The German capital will become the first foreign city to host the collection, which is considered one of the best holdings of Western art outside the US and Europe. The Prussian Cultural Heritage Foundation announced in May that it had signed a contract with TMoCA.

The exhibition will include more than 60 major Modern works by US and European artists such as Francis Bacon, Mark Rothko and Jackson Pollock. Key 20th-century Iranian artists, including Faramarz Pilaram, Mohsen Vaziri Moghaddam and Behjat Sadr, will also feature in the show, which is due to travel to Rome’s museum of Modern art, MaXXI, after Berlin.

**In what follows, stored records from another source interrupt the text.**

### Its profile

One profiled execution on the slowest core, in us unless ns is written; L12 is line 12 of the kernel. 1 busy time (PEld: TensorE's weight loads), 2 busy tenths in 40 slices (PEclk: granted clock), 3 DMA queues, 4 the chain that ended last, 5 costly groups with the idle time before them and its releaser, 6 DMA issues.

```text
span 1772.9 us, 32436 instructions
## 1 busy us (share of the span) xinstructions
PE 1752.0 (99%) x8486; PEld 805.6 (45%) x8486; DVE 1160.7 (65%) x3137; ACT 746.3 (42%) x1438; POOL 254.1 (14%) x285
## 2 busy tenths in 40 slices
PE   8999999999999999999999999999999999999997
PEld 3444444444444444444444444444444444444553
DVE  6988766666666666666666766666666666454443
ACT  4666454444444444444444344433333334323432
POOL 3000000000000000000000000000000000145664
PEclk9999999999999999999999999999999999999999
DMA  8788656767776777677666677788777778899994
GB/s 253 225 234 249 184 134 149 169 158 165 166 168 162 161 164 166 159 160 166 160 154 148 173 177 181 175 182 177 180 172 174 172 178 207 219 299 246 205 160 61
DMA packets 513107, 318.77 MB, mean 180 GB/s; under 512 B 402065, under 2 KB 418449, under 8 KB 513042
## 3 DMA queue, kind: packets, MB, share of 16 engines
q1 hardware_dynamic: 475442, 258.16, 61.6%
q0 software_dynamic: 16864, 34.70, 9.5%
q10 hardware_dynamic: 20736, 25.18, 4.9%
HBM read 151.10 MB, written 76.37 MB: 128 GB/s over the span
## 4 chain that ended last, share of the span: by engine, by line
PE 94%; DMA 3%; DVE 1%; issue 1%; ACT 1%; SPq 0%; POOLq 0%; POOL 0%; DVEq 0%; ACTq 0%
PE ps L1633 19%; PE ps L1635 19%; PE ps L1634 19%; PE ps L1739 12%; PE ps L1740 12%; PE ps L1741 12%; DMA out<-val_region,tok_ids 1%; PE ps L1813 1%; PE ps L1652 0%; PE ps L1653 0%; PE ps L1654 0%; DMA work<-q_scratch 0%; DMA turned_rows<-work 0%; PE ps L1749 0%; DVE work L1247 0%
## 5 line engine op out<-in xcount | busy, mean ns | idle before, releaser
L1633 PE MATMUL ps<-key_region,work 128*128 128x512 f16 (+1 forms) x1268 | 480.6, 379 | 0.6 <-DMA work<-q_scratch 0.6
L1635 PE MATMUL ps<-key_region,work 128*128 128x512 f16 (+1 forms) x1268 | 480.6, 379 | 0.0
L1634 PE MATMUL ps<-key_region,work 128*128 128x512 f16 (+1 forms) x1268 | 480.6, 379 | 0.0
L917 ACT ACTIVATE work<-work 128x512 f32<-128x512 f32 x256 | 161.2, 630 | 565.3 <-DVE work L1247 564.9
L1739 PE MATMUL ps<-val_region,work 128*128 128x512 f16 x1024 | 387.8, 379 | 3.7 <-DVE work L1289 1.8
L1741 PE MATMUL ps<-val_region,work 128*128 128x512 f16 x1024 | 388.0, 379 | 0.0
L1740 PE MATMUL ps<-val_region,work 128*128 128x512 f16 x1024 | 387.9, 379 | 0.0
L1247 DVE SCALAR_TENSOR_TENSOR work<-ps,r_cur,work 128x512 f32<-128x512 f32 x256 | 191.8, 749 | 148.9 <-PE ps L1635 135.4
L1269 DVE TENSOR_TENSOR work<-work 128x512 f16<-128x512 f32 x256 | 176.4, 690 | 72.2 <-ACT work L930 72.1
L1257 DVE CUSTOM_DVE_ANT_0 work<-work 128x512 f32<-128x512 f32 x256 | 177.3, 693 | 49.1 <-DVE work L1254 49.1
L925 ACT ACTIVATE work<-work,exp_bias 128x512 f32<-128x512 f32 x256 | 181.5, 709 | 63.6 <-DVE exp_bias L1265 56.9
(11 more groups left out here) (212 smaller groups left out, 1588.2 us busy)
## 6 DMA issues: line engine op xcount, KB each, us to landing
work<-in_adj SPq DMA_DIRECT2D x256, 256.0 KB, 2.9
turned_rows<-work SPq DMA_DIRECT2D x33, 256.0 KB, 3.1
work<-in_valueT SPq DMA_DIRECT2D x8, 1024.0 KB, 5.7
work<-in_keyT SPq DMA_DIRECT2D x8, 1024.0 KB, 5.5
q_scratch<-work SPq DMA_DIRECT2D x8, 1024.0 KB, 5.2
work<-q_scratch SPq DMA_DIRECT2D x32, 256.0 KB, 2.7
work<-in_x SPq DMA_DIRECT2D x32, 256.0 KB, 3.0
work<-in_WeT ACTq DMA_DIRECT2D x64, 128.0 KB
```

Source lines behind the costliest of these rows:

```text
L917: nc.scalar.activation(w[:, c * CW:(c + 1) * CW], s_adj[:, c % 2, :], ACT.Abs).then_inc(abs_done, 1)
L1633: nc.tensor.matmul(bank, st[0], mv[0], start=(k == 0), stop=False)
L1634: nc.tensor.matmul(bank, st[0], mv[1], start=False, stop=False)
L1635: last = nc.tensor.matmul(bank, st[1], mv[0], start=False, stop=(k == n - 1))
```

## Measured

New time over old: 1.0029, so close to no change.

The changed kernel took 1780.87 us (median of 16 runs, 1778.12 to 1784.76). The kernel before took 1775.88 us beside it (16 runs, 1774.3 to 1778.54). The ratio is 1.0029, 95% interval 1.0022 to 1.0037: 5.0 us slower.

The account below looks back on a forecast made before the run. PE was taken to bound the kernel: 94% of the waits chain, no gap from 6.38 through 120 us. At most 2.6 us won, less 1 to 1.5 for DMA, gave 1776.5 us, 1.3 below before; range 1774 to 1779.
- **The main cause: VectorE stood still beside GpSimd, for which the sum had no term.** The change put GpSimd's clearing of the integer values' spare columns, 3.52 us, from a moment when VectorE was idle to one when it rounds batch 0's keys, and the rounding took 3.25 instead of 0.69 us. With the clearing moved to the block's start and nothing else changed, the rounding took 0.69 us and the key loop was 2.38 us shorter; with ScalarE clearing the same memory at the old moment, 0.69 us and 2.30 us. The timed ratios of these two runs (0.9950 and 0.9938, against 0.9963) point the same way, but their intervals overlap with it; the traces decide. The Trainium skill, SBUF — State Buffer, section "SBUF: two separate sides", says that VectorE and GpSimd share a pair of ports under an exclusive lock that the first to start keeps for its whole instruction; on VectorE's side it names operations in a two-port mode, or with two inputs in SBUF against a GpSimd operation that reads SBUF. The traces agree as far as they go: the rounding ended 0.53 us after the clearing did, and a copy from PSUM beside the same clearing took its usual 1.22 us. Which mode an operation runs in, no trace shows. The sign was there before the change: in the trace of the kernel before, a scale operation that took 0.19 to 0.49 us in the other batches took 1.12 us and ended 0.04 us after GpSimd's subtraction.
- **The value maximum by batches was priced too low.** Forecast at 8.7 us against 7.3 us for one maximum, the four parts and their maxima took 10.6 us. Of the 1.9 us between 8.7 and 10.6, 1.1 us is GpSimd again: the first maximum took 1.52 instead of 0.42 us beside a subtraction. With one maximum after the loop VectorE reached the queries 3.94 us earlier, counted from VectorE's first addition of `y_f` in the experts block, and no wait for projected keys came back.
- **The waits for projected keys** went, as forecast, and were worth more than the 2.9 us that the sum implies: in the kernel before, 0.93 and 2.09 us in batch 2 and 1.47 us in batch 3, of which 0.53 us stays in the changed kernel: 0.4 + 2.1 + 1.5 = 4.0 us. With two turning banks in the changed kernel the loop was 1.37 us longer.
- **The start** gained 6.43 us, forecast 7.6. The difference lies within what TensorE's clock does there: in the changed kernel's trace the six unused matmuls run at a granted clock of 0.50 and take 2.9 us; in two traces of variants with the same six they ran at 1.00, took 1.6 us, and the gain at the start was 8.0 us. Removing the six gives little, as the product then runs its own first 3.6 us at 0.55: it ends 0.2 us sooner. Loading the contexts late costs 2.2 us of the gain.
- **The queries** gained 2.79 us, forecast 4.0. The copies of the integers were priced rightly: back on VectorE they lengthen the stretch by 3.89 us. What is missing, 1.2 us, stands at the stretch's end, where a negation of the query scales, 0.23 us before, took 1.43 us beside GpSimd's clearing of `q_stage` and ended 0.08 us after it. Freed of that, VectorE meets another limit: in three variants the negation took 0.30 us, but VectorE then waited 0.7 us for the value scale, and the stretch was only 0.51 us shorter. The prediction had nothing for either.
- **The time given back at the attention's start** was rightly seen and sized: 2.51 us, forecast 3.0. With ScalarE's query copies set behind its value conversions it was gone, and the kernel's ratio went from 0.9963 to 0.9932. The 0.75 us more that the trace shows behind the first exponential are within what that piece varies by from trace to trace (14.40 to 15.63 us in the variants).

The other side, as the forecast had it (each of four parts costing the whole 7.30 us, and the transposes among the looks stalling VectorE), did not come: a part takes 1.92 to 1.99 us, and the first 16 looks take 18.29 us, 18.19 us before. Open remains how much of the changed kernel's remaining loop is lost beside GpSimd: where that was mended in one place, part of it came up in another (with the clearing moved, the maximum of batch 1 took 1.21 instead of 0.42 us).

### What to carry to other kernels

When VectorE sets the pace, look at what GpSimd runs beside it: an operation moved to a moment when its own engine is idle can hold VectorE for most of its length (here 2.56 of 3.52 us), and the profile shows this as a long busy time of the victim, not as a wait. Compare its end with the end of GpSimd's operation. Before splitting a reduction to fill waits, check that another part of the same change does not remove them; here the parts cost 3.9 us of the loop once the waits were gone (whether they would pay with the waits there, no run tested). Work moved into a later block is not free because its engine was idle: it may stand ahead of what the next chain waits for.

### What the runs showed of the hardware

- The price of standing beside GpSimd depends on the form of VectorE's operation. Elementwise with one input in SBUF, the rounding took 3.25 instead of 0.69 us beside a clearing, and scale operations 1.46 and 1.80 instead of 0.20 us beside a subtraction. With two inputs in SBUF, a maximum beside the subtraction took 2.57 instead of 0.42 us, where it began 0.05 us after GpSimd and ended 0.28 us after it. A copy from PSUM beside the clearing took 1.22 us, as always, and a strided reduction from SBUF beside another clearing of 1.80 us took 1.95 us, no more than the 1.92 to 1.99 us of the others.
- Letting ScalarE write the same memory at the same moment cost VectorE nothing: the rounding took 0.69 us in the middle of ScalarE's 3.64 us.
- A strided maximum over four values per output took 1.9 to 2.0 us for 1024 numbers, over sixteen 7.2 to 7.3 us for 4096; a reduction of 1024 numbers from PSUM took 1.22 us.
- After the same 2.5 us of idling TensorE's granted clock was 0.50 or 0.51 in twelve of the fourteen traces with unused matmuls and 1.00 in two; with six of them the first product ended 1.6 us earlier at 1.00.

In the second half of the 1970s, the late shah’s wife, Farah Pahlavi, championed the acquisition of Modern art from the West and backed the founding of the Tehran museum. After the couple fled the country during the 1979 revolution, the museum hid its Modern art treasures in a basement vault. They were returned to public view 20 years later in 1999, but most of the works have not travelled outside the country.

The Art Newspaper has previously reported that Germany was negotiating a loan fee of as much as $3m to display the collection. The Schirn Kunsthalle Frankfurt, which was among the first to start talks with Tehran, ended negotiations to borrow the entire Farah Pahlavi collection when the potential loan fee reached $1m.